Теперь о содержании. Прежде всего необходимо дать людям представление о том, что такое открытые данные, как лицензируются, на каких законах основываются, что такое свобода доступа к информации, какие мировые международные проекты, договоры могут быть поддержкой в этой работе. Наконец, какие центры компетенции можно найти уже в ходе реальной самостоятельной практики пользования открытыми данными.
– Мне кажется, эта практика неминуемо покажет, что даже самые обученные и энергичные люди не минуют встречи с такими чиновниками, которые даже с информацией под грифом «Абсолютно несекретно!» будут делать все, чтобы «как бы чего не вышло»...
– Да, открытые данные – это некое топливо для дальнейшей активной деятельности по их применению как в личных, так и в общественных интересах.
Работа эта увлекательная уже хотя бы потому, что при интересе и старании можно получить самые неожиданные знания. Я часто привожу пример списка российских послов, опубликованного на сайте МИДа. В нем из более чем пятисот человек оказалось только шесть женщин. Так я нашел подтверждение известной шутке дипломатов: «Советский посол беременным быть не может». А лично меня более тщательное изучение списка навело на некий пока не объяснимый феномен славянско-мужского шовинизма отечественной дипломатии.
– Как вы считаете, существует информация, которую открывать можно, но если не открывать, то все будет только лучше?
– Мировая практика в этом смысле двойственна. При англосаксонской модели мы наблюдаем максимальную открытость, при которой доступно все, кроме гостайны и персональных данных. А есть модель германская. Так вот немцы – это такие «секретчики», что наши родные охранители и рядом не стоят. Немцы уверены, что за ними постоянно следят американцы, и вообще им кажется, что кругом сплошной промышленный шпионаж. На этот счет в Интернете вывешено немало корпоративно-шпионских историй, показывающих, как часто немецкие хранители тайн оказываются на грани нервного срыва.
А если опять же серьезно, то немецкая модель основана на институте информационных комиссаров. Когда какие-то данные недоступны, можно сделать запрос такому комиссару, и уже он на том или ином основании может принять решение об открытии информации или же отказать в просьбе. Причем с примерной формулировкой: «Несмотря на то что эти данные не являются гостайной, раскрытие их может нанести вред обществу». И это становится очень существенным аргументом против призывов немедленно раскрыть все и вся.
Но это не значит, что информационные комиссары озабочены лишь тем, чтобы защищать тайны государства.

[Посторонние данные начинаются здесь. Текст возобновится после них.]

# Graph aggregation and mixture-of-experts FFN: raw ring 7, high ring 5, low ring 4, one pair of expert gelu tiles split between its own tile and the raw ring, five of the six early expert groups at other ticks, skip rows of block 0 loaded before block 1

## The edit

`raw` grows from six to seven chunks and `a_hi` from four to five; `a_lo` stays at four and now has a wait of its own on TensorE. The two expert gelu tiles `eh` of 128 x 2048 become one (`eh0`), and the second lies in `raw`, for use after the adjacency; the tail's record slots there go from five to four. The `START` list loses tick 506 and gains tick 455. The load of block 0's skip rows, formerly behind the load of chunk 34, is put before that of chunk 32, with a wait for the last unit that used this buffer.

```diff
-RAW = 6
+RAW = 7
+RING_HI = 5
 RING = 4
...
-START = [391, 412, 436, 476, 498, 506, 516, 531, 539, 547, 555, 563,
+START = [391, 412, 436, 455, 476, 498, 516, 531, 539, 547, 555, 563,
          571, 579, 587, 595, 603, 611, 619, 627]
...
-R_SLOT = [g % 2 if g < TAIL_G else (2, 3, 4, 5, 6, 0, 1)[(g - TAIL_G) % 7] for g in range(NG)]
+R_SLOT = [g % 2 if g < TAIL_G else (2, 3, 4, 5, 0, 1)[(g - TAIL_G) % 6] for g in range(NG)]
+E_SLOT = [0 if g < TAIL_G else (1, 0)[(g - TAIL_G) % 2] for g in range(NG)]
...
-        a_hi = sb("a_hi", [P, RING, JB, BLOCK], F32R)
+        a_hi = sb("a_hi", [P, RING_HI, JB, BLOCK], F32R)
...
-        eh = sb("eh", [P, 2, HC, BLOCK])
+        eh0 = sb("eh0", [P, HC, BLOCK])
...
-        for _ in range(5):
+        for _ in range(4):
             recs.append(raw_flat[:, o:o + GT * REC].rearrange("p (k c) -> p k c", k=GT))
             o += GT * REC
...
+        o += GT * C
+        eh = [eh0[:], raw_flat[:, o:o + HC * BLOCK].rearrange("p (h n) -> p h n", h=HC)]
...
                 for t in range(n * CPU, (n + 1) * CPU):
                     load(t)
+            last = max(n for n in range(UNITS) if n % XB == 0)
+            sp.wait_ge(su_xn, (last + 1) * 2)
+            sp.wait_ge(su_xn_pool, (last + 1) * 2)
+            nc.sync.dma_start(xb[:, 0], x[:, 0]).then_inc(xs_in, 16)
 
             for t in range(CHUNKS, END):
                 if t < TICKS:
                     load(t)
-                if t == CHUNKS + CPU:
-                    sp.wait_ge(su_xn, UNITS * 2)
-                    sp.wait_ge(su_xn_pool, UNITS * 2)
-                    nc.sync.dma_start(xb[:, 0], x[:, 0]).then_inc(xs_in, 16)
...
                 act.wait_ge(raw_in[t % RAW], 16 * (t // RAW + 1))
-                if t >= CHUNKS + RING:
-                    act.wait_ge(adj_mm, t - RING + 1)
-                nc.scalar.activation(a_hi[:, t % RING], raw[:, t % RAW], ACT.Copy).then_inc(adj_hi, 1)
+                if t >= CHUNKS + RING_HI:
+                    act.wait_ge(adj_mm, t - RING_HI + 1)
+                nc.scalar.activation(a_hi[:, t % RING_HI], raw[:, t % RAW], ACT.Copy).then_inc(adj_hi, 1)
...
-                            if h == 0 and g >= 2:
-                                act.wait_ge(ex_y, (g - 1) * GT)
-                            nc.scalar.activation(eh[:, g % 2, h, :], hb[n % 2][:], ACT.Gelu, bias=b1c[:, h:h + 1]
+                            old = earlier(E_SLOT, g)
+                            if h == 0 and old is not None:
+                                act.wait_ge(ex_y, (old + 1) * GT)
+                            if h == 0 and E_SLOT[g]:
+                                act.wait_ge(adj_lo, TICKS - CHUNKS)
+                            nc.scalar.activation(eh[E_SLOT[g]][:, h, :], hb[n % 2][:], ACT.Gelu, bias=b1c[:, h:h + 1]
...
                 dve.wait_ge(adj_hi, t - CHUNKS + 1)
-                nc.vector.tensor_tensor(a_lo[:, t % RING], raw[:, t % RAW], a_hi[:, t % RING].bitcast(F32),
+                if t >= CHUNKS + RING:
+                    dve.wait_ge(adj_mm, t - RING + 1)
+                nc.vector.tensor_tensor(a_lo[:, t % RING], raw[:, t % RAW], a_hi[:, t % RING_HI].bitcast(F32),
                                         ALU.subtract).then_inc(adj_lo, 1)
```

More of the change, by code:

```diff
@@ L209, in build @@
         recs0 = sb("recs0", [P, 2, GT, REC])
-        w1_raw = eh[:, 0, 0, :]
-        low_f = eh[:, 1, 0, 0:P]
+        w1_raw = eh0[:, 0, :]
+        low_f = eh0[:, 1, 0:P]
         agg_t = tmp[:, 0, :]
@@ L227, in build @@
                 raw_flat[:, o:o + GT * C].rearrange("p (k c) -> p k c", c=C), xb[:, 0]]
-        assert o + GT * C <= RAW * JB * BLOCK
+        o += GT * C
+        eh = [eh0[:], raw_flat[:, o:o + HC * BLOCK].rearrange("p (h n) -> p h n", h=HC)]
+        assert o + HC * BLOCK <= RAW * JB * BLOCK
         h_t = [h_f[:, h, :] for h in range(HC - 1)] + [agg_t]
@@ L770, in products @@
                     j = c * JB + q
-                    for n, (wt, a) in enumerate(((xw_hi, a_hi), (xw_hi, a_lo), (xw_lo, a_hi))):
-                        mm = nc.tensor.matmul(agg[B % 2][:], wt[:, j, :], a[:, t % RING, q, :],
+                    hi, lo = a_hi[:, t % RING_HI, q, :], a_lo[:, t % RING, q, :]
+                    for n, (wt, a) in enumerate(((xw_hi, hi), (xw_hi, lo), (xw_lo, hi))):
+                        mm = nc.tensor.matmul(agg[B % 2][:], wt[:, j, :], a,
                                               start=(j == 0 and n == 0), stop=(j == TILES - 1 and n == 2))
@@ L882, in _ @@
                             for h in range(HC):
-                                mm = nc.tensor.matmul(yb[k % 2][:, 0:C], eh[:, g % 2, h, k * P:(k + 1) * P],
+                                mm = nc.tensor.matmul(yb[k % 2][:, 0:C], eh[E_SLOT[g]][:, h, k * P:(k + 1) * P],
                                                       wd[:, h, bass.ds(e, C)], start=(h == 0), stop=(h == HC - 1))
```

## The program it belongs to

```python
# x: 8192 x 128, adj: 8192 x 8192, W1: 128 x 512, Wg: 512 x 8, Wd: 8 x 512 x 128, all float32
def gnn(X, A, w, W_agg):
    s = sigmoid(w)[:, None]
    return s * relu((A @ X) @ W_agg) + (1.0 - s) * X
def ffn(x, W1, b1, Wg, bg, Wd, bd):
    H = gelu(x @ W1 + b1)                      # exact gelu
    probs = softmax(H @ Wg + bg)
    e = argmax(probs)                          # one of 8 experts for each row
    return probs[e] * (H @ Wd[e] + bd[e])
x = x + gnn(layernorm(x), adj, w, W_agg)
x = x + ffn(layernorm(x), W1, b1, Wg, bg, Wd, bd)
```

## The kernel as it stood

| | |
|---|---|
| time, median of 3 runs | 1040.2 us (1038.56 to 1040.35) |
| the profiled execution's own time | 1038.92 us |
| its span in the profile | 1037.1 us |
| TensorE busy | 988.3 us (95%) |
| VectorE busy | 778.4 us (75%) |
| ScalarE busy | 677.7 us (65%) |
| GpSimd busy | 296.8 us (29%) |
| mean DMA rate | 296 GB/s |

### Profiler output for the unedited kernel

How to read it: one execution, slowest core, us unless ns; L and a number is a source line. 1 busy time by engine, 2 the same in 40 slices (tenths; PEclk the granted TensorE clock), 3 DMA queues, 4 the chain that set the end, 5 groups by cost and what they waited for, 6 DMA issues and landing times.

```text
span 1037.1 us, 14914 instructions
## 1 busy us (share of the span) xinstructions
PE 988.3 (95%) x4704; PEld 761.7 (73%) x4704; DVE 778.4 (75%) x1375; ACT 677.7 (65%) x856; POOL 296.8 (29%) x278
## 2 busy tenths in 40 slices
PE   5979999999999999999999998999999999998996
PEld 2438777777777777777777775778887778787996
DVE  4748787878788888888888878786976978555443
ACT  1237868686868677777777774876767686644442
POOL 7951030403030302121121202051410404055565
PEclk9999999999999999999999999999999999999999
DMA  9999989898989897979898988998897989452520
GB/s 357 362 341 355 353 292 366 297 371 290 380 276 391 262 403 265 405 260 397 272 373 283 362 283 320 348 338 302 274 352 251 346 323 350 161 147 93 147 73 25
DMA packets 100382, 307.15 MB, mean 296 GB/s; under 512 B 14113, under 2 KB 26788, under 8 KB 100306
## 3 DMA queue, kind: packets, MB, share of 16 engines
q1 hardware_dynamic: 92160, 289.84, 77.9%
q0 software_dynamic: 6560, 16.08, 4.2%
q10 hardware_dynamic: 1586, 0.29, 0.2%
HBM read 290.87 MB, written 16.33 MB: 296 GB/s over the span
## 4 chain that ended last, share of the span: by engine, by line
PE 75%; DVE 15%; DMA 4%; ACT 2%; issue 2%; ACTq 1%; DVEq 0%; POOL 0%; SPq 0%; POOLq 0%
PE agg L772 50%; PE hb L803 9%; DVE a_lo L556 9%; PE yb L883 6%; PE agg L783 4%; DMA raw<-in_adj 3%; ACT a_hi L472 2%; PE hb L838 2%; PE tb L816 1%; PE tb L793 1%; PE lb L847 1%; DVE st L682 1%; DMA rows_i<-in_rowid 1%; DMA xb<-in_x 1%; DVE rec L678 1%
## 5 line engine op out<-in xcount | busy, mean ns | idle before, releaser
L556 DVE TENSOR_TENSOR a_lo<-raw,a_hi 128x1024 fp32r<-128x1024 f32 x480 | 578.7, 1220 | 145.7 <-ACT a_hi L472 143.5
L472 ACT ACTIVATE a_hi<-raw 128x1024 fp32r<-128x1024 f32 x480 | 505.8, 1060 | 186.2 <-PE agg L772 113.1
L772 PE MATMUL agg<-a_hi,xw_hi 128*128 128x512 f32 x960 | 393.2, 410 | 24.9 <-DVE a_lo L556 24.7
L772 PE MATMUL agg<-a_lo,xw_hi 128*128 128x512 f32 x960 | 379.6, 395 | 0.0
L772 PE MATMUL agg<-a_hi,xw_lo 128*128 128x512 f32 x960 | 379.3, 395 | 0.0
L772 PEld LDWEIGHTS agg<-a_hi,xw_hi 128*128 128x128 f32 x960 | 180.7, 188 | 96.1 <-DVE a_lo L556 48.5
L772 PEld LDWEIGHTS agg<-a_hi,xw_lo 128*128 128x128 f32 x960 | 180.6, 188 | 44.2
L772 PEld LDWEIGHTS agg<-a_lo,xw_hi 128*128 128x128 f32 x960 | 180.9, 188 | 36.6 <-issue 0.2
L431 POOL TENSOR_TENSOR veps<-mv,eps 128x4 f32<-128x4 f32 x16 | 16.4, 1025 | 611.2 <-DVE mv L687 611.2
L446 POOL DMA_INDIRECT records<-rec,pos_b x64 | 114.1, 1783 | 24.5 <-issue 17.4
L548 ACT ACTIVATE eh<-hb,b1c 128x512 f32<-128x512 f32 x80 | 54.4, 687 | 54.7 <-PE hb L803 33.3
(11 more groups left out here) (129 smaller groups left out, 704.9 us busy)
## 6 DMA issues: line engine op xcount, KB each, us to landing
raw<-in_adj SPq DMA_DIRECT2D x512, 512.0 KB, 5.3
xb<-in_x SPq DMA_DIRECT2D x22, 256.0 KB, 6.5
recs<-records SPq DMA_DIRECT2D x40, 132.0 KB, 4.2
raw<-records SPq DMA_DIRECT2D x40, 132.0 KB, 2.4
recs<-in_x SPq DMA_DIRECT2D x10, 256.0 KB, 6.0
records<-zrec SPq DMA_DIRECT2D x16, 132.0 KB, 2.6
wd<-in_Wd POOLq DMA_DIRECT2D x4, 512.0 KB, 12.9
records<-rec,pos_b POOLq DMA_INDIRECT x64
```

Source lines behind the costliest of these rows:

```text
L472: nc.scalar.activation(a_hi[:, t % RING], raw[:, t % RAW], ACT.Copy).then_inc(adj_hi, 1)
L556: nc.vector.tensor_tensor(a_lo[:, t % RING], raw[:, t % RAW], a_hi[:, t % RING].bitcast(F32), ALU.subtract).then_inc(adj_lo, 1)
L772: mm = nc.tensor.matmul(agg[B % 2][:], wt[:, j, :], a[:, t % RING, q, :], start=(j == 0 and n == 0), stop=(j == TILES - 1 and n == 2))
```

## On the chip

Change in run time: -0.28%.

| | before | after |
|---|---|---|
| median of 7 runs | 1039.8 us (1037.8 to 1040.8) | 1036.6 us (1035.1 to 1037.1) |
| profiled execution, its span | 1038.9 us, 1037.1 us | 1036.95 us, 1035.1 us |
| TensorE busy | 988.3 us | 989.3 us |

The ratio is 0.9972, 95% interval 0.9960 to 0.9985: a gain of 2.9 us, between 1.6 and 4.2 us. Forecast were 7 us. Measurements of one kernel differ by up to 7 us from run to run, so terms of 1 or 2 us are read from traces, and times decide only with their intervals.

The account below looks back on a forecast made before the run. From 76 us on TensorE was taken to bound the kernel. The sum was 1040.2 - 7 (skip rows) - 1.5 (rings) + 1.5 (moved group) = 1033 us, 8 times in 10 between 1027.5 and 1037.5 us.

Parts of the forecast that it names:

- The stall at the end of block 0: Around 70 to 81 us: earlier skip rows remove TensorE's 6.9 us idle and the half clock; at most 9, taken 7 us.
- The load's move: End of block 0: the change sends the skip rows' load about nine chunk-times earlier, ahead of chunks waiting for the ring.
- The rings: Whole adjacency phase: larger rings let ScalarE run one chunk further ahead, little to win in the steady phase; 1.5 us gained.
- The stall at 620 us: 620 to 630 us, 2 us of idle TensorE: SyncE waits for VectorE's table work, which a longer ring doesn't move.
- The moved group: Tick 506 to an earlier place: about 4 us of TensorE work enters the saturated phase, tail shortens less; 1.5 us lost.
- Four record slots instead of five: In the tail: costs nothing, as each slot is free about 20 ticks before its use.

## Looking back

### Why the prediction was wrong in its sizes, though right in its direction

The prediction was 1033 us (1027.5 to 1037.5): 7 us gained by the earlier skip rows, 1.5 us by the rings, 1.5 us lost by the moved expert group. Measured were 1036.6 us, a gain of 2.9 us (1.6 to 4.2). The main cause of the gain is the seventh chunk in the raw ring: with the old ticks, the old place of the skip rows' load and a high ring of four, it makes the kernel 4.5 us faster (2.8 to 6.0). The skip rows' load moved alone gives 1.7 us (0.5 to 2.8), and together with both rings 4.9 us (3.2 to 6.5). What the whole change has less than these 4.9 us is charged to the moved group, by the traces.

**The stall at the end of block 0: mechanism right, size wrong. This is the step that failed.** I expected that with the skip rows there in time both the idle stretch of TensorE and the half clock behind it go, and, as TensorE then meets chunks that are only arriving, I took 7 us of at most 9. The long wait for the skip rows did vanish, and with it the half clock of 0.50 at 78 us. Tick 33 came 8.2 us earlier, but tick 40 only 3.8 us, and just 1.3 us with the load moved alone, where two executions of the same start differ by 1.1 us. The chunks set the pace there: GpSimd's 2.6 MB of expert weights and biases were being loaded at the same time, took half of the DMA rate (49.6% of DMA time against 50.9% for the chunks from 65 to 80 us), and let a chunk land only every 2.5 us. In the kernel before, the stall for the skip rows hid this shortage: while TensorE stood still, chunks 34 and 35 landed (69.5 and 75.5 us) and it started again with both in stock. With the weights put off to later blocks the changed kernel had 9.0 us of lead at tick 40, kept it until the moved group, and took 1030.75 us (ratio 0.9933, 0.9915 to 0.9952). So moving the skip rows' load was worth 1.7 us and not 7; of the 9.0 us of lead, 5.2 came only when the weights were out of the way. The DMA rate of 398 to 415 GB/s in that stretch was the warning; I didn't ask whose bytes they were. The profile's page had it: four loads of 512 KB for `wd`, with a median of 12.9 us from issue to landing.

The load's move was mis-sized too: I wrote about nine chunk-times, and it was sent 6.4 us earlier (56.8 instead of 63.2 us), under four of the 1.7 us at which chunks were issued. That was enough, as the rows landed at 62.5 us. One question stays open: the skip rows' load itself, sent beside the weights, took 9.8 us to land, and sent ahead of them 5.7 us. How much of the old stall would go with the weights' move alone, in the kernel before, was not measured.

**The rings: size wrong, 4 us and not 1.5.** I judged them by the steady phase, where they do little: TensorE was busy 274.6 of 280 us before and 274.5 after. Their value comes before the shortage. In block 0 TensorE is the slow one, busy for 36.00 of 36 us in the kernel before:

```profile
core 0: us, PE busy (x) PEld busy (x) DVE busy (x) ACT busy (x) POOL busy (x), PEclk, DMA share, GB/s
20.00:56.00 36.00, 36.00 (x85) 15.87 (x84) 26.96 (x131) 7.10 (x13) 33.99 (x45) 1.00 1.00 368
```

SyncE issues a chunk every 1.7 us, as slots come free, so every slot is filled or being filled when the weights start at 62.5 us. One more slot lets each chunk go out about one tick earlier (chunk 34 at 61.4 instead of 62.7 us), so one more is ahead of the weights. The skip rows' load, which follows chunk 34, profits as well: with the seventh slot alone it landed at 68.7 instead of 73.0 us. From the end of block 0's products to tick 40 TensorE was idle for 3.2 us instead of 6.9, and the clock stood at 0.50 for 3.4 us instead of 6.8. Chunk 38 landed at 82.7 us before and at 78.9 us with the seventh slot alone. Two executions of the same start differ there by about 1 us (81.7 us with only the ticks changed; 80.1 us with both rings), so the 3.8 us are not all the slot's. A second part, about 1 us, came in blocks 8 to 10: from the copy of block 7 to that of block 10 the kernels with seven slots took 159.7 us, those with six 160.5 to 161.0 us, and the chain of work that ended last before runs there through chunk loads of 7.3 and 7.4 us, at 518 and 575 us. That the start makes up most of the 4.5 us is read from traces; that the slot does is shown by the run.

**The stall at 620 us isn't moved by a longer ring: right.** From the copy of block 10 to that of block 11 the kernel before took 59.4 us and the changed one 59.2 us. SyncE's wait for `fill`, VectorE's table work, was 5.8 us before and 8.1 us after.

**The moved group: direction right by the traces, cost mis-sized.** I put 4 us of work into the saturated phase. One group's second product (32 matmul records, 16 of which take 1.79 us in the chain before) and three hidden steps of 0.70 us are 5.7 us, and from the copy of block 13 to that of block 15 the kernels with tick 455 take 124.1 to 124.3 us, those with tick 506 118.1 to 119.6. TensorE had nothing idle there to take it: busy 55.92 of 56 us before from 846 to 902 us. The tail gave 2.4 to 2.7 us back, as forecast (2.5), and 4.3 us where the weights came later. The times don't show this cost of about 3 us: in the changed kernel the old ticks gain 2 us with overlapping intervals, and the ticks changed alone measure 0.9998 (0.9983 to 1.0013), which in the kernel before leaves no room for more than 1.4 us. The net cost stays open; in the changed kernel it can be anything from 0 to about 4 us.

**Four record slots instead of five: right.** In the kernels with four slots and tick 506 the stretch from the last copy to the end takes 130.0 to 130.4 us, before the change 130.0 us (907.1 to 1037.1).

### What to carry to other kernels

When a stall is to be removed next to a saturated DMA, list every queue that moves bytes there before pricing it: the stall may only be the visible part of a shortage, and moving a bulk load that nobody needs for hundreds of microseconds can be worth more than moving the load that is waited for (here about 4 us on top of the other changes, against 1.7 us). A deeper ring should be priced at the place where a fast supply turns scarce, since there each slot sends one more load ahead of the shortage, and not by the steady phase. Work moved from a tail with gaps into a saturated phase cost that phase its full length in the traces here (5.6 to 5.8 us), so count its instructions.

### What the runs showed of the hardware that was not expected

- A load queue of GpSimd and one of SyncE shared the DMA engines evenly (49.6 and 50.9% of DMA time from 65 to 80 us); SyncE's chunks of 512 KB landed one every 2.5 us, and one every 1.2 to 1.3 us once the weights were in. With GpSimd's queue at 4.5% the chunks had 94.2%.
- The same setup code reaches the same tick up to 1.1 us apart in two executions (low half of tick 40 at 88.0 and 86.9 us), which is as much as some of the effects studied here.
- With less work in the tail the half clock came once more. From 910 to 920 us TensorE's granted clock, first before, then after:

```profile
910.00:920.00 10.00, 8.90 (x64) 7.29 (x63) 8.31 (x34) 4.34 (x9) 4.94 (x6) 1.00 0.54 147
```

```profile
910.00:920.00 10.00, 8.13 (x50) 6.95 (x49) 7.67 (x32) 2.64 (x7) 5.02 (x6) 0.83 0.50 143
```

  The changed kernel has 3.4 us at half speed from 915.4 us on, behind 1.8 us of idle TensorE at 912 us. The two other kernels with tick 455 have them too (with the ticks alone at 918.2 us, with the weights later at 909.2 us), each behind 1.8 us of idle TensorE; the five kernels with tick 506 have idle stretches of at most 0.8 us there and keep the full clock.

Раньше они вообще назывались офицерами по защите персональных данных. И история этой службы знает много примеров, показывающих сложность именно этой, личностной проблемы.
Допустим, есть немецкий гражданин, родственники которого служили в «Штази». И есть родственники другого гражданина, погибшие или пострадавшие от этой службы безопасности времен ГДР. Возникает вопрос: чье право здесь имеет приоритет? Каждый выступает за открытие информации, показывающей страдания и несправедливость по отношению к своей семье. И такую дилемму я не придумал. Это настоящий случай и настоящая проблема Германии до сих пор. О ней мне рассказывали как раз информационные офицеры.
Есть модель раскрытия информации по суду, когда эта инстанция решает, публиковать данные или нет. В России действует что-то похожее. Поэтому нам не стоит ожидать, что откроется сразу и все. Информация не совсем публичная или непубличная будет открываться не сразу и не легко.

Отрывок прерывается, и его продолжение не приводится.